Saturday, March 15, 2008
Mutual Fund Investors: Divergent Profiles, by ALAN R. PALMITER, Wake Forest University - School of Law, and AHMED E. TAHA, Wake Forest University - School of Law, was recently posted on SSRN. Here is the abstract:
Mutual funds are owned by almost half of all U.S. households, manage over $12 trillion dollars in assets, and have become a primary vehicle for investment and retirement savings. Who are mutual fund investors? The answer is critical to regulatory policy. Fund investors, by selecting the funds in which they invest, play a central role in determining asset allocation and in controlling the fees funds charge. Thus, the functioning of the mutual fund market turns on the knowledge and financial sophistication of fund investors.

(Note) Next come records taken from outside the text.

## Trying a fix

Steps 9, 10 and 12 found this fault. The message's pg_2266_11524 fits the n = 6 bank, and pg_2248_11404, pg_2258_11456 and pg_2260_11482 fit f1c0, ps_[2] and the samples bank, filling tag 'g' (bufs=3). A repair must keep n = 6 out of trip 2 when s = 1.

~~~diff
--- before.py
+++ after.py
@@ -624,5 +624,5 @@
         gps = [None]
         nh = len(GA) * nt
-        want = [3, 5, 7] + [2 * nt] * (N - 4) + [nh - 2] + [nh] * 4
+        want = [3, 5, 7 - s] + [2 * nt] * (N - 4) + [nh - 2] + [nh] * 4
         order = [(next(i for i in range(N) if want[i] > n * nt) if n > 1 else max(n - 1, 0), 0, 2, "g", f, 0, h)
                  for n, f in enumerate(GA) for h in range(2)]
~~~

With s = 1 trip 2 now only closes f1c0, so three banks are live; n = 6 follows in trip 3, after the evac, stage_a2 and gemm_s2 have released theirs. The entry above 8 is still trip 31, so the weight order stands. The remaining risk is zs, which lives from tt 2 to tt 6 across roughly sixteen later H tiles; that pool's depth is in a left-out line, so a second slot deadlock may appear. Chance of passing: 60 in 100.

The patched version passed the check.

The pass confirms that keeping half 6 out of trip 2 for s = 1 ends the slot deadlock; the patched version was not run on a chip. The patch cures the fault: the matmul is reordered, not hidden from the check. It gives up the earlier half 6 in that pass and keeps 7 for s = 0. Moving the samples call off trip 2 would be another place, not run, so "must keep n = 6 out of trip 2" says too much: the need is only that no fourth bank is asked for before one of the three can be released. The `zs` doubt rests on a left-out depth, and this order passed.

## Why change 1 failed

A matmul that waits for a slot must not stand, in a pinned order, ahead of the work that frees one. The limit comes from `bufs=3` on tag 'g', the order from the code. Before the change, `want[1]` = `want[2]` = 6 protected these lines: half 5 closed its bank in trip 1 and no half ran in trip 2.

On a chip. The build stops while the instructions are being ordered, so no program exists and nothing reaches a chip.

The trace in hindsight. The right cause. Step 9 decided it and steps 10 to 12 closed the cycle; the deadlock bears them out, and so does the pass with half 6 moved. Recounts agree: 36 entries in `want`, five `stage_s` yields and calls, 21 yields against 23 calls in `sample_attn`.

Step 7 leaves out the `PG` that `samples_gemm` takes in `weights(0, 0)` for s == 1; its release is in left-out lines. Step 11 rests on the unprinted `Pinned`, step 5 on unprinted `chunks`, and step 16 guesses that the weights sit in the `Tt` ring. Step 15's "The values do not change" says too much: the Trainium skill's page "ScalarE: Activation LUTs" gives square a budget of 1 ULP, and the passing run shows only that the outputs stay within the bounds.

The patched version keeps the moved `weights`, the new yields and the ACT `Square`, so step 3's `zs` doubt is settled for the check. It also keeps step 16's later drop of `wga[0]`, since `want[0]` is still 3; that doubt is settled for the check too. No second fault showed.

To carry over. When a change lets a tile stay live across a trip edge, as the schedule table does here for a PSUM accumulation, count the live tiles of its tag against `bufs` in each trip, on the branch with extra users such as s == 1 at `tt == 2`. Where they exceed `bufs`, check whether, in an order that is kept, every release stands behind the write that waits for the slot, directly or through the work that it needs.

This article examines the profiles of mutual fund investors presented by the mutual fund industry, by the SEC, and by an extensive empirical academic literature produced primarily by finance professors. The industry portrays fund investors as diligent, fairly sophisticated, and guided by professional financial advisers. The industry claims that the result is a competitive mutual fund market as fund investors demand low costs and solid performance. The SEC's regulatory policy paints a more cautious portrait of fund investors. While acknowledging that many investors have limitations, the SEC touts improved disclosure by the industry as a sufficient antidote. The academic literature, however, finds that fund investors are generally ignorant and financially unsophisticated. Most investors are unaware of even the basics of their funds, do not take costs (especially ongoing costs) into account when they invest, and chase past fund performance, despite little evidence that past returns predict future returns. Fund investors who use financial advisers do no better.
The SEC's belief that fund investors can fend for themselves, once armed with adequate disclosure, fails to appreciate the extent of investors' limitations. Instead, the findings of the academic literature suggest that policymakers should rethink the current regulatory approach. Disclosure may not be enough.